In the adult world, it can be hard to accept that things are just what they seem. I have wasted a lot of time trying to come up with logical explanations for the inexplicable.

When people and institutions don’t make sense, I look for some piece, some person, some rationale or missing fact that will put it all in place. But by the time I arrive at that point, scratching the surface yields more questions (like, “How can this possibly be?”). The more I learn, the more apparent it becomes that the whole thing is deeply, pervasively illogical.

And the more that happens, the more I ruminate, coming up with creative, wild hypotheses that might make great plots for HBO dramas, but are probably too far-fetched even for that.

“Maybe some years ago, Person A saved the organization by secretly contributing hundreds of thousands of dollars and that’s why….”

“Maybe Person B knows where Person C’s skeletons are buried and that would explain...”

Surely it can’t be that people are actually dishonest, greedy, power-mad, crazy or willfully ignorant. Surely institutions don’t cover up dysfunction with more dysfunction until the whole thing is one big façade. Surely things are just as we learned in school – do your best, get straight A’s, tell the truth, and everything else falls into place.

Life is fair, right?

So people who get D’s don’t make honor roll. People who lie get punished for it. People who don’t know anything about, say, Art Education don’t become Directors of Art Education at Art Schools. Places that are going under financially don’t insist on repeating the same patterns that got them there, with a little more navel-gazing.

Unfortunately, when things seem dysfunctional through and through, in every way, it’s often because they are. No amount of thinking will come up with a reasonable explanation. As my wiser sister told me once, when I was in full rumination mode, “You’re trying to make sense of something that just doesn’t make any sense.
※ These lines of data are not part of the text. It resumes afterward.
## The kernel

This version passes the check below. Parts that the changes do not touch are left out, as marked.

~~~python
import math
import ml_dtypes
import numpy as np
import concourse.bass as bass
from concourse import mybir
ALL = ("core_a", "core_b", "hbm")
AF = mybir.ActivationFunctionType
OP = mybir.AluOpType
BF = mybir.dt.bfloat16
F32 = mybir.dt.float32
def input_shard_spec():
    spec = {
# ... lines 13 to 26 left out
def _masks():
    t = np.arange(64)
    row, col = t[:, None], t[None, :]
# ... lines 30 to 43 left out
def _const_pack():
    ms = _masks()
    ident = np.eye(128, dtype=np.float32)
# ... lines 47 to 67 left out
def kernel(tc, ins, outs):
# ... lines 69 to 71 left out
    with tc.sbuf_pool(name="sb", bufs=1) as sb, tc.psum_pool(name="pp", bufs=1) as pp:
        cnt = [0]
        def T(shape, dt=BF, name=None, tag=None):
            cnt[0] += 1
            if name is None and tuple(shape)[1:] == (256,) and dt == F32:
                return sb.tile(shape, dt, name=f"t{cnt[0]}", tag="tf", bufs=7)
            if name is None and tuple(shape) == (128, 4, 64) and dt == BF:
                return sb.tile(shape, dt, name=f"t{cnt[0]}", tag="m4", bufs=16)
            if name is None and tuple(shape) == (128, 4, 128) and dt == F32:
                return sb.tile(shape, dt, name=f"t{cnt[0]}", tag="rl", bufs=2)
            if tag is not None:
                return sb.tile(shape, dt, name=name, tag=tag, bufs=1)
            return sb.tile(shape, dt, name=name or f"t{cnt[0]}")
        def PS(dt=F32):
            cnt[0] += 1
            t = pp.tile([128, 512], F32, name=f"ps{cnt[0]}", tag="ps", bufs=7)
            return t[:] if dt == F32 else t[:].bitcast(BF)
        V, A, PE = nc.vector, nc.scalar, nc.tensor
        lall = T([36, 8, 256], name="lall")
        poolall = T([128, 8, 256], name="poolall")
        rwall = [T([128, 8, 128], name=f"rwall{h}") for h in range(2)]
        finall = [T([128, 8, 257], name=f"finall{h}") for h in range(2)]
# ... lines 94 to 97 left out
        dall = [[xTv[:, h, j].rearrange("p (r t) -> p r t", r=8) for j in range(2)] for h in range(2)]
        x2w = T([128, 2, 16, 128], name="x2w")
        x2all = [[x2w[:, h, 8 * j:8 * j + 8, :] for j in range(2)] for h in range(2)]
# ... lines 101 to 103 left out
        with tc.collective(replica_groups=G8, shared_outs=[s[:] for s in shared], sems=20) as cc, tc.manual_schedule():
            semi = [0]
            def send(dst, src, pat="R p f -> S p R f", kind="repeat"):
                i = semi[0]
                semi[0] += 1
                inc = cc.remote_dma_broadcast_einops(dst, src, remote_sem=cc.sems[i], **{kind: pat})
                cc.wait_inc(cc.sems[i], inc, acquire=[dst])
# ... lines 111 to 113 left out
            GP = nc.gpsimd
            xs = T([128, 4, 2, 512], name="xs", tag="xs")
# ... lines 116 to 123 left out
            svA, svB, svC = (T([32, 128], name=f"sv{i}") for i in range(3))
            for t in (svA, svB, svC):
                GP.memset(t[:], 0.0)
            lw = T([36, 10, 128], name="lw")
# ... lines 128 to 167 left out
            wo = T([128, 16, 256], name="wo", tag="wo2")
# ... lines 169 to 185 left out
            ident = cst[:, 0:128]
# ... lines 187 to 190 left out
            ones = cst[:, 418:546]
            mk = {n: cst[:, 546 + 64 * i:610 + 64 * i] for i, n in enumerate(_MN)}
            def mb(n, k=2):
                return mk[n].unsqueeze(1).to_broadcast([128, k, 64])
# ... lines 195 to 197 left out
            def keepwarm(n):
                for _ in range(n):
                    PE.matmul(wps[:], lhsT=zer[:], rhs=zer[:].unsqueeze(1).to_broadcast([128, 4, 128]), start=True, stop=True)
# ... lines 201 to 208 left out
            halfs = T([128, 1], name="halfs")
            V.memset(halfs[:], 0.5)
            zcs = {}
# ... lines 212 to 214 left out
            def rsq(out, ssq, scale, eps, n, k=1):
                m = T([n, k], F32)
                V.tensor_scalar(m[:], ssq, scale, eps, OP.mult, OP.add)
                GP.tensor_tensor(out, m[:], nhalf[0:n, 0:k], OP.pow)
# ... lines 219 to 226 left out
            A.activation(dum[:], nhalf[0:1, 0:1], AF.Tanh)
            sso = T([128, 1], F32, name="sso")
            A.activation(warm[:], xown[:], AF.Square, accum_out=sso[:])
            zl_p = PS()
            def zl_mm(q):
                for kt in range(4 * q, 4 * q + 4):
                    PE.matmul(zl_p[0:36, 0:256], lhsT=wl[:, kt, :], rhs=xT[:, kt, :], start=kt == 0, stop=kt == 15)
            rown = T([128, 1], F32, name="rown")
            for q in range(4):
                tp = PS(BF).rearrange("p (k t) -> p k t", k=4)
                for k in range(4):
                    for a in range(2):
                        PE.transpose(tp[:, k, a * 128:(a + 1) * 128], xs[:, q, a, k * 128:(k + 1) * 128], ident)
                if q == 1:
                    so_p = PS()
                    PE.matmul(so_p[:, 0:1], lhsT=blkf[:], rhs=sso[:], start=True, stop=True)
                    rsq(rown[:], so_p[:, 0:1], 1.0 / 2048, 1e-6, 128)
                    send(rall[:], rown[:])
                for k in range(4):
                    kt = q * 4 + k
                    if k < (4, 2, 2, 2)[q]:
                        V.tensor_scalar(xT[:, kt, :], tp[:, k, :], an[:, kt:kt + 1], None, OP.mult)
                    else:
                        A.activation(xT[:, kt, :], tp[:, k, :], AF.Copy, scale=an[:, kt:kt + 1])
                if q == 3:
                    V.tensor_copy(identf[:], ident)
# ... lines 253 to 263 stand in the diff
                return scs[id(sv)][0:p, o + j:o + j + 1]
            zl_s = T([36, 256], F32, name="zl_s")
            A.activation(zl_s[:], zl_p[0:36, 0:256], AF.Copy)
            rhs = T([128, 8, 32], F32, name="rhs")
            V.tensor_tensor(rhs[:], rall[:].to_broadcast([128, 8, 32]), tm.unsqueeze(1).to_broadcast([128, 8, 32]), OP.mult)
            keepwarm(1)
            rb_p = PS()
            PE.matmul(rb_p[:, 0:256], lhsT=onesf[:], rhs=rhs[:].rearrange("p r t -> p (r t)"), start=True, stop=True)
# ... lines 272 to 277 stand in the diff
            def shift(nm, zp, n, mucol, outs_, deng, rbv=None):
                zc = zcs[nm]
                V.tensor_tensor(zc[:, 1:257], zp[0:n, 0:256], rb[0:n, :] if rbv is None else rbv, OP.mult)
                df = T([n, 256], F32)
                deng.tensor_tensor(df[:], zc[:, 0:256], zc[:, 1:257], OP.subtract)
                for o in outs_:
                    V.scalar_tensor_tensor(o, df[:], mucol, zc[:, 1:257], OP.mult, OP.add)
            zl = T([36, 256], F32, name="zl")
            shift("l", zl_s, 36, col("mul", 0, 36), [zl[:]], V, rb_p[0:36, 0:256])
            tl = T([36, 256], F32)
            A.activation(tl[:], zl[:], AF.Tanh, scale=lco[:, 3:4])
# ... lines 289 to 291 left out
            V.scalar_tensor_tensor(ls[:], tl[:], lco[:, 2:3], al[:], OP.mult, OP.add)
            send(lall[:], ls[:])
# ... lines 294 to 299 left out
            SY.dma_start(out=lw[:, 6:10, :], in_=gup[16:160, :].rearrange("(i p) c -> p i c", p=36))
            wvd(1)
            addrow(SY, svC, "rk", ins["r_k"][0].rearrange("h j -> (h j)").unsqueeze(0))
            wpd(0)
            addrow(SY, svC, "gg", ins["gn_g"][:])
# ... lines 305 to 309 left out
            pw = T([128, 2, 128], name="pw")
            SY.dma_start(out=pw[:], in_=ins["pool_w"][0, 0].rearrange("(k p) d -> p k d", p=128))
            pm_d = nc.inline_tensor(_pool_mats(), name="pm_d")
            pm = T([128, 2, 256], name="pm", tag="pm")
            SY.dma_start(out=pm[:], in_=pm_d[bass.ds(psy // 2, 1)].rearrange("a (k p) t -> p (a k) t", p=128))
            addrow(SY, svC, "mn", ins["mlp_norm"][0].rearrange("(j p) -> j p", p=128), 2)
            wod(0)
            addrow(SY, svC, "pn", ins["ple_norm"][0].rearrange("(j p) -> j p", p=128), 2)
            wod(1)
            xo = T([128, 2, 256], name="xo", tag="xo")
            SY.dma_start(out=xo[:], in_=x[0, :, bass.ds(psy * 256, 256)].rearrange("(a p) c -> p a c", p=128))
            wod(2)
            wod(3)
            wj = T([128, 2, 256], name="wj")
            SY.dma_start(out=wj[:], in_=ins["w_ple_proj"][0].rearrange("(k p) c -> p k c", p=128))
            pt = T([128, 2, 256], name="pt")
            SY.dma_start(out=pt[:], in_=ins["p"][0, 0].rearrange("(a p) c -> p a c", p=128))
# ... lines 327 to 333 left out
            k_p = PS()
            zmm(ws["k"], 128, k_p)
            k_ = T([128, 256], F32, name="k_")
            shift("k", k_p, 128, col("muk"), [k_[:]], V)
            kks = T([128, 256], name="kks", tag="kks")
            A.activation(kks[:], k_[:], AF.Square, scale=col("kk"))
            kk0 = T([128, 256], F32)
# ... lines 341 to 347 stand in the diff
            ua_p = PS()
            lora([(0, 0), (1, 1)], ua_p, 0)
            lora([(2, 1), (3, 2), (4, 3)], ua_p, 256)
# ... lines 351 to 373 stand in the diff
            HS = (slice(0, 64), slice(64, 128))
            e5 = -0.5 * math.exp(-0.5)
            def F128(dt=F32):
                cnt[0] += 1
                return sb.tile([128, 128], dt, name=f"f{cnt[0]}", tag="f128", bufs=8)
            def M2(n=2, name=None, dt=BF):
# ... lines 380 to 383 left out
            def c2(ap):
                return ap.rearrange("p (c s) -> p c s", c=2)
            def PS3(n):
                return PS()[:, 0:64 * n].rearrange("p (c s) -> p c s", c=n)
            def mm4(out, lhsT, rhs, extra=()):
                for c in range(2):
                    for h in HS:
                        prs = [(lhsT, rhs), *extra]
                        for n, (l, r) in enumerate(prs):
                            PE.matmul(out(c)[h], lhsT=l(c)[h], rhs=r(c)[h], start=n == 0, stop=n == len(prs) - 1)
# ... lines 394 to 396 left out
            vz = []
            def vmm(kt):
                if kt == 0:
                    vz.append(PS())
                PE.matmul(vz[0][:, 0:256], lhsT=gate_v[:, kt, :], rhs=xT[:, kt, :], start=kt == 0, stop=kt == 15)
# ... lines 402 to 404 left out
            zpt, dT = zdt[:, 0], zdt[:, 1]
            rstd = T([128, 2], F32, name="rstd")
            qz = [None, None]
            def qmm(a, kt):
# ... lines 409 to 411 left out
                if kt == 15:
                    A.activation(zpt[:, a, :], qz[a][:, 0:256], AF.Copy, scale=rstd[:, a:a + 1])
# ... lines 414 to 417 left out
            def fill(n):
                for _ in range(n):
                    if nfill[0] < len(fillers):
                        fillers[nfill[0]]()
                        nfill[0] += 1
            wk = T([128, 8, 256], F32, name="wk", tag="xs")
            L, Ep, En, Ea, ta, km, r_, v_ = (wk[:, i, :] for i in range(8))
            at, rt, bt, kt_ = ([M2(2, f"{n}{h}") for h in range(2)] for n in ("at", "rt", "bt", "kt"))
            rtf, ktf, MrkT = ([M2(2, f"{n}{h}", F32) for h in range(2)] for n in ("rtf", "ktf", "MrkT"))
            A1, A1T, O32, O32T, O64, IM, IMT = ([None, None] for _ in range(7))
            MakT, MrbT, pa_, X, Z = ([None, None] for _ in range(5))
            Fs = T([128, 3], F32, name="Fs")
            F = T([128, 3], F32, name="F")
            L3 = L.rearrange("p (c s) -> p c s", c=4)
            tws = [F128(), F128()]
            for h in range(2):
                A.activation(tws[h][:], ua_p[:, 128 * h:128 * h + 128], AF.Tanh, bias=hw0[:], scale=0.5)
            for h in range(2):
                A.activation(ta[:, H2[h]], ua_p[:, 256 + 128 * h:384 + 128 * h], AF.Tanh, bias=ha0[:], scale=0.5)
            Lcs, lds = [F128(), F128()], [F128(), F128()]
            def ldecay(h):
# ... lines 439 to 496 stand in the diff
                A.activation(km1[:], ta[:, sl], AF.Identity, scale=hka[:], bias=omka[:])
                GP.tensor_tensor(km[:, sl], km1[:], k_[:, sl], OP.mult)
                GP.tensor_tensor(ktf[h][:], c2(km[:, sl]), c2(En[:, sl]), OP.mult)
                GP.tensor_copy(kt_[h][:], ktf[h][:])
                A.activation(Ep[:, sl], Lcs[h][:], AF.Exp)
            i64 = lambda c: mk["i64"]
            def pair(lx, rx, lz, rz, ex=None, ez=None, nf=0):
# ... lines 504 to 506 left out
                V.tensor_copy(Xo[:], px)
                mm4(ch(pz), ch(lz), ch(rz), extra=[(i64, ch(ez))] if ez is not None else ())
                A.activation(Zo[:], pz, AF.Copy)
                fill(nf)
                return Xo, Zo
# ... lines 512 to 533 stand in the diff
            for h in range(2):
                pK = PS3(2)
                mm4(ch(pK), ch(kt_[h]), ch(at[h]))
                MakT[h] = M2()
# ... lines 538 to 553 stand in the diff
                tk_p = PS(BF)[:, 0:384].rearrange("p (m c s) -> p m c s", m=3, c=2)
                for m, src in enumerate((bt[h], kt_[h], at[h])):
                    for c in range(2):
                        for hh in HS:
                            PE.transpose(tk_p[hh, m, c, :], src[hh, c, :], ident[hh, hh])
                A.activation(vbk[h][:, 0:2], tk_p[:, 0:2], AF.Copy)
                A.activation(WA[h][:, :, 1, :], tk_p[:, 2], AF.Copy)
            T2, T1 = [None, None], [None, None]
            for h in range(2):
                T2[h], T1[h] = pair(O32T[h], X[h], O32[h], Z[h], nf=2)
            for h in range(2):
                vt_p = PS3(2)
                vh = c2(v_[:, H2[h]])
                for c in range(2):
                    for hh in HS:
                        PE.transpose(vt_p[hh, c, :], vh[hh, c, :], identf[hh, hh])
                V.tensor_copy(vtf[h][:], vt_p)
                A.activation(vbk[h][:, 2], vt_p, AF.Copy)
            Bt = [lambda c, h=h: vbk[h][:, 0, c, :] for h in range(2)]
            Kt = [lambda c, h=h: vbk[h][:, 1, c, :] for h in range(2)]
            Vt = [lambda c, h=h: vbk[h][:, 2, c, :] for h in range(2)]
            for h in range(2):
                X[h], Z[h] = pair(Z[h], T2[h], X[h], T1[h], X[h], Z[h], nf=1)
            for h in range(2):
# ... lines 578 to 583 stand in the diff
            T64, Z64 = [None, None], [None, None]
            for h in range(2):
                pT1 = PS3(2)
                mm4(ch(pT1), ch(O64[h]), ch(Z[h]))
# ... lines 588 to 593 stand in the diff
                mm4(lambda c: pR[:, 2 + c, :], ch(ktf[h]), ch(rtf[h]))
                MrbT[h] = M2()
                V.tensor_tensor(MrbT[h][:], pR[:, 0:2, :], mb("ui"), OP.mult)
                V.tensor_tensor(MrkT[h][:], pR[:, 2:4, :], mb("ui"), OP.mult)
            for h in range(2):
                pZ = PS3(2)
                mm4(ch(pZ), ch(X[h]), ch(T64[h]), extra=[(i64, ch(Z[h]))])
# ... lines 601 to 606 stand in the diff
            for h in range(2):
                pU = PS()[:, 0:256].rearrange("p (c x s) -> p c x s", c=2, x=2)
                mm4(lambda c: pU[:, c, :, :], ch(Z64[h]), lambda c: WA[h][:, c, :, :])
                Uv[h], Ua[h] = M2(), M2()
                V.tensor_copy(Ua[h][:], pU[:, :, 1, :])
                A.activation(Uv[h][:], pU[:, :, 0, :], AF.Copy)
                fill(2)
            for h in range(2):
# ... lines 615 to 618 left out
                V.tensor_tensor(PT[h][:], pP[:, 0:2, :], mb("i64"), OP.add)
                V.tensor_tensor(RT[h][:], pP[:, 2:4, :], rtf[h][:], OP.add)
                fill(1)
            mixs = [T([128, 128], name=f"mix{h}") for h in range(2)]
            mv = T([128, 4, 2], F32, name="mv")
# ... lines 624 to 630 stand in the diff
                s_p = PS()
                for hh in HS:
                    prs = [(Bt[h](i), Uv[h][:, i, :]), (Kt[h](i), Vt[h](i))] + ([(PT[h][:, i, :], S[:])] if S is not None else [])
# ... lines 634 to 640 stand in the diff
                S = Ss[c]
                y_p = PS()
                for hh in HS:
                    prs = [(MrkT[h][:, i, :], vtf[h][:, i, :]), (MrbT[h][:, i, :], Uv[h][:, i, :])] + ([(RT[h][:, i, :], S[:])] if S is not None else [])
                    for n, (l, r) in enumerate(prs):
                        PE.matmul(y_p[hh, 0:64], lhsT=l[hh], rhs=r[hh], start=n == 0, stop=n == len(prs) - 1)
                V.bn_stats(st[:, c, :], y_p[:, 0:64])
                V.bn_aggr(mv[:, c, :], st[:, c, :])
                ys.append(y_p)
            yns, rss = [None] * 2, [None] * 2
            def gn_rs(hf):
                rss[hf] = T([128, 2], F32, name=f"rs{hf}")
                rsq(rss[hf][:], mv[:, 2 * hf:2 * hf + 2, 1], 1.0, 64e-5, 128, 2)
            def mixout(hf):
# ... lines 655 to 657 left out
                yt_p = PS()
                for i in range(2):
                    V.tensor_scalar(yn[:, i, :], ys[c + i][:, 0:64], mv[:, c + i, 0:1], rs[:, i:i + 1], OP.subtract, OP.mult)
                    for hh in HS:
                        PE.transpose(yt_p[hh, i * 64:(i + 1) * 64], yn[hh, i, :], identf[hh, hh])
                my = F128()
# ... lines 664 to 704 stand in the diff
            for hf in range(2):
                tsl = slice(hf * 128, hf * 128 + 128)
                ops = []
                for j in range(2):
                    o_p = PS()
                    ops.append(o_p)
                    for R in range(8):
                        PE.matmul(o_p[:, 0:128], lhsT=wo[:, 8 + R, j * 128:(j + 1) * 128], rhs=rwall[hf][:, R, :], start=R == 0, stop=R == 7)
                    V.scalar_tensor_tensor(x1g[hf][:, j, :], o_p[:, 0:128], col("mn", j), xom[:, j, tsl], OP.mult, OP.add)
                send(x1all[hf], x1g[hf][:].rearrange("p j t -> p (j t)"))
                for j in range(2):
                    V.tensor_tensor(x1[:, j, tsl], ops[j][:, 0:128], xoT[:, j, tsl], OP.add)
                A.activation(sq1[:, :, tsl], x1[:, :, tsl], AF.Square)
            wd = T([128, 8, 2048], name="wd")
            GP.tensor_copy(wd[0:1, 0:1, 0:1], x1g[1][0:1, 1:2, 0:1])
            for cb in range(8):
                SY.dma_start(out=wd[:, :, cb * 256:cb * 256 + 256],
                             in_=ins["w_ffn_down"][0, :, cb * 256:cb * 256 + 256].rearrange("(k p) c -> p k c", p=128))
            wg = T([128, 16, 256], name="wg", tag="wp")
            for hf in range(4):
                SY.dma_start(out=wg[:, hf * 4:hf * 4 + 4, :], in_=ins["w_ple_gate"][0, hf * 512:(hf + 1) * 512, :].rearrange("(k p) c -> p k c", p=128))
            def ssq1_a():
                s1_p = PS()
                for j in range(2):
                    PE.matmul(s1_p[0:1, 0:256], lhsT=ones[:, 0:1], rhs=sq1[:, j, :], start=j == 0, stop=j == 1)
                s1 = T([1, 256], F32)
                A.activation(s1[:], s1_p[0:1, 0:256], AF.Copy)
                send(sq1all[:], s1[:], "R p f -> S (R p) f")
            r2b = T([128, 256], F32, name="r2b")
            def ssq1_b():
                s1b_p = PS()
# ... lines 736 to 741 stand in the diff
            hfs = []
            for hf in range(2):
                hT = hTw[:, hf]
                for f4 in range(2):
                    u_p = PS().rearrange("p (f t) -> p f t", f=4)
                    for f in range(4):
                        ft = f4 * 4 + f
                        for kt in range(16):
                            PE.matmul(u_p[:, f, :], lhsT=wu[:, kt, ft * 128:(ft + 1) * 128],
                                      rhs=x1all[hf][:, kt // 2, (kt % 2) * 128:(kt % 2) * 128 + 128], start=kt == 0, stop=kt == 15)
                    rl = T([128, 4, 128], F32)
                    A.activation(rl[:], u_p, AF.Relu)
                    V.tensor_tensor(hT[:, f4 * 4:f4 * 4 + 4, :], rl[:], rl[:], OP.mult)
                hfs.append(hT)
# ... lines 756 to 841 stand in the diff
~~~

We want to make sense of things so we can understand them, but some things just don’t make sense.”

Sometimes it’s hard to accept that senseless things are just what they seem.

Sometimes it’s mind-boggling to find that they really are not complicated, or accidental, or unclear.

Sometimes people with buckets on their heads are just people with buckets on their heads.

All you can do is accept it, smile, and move on.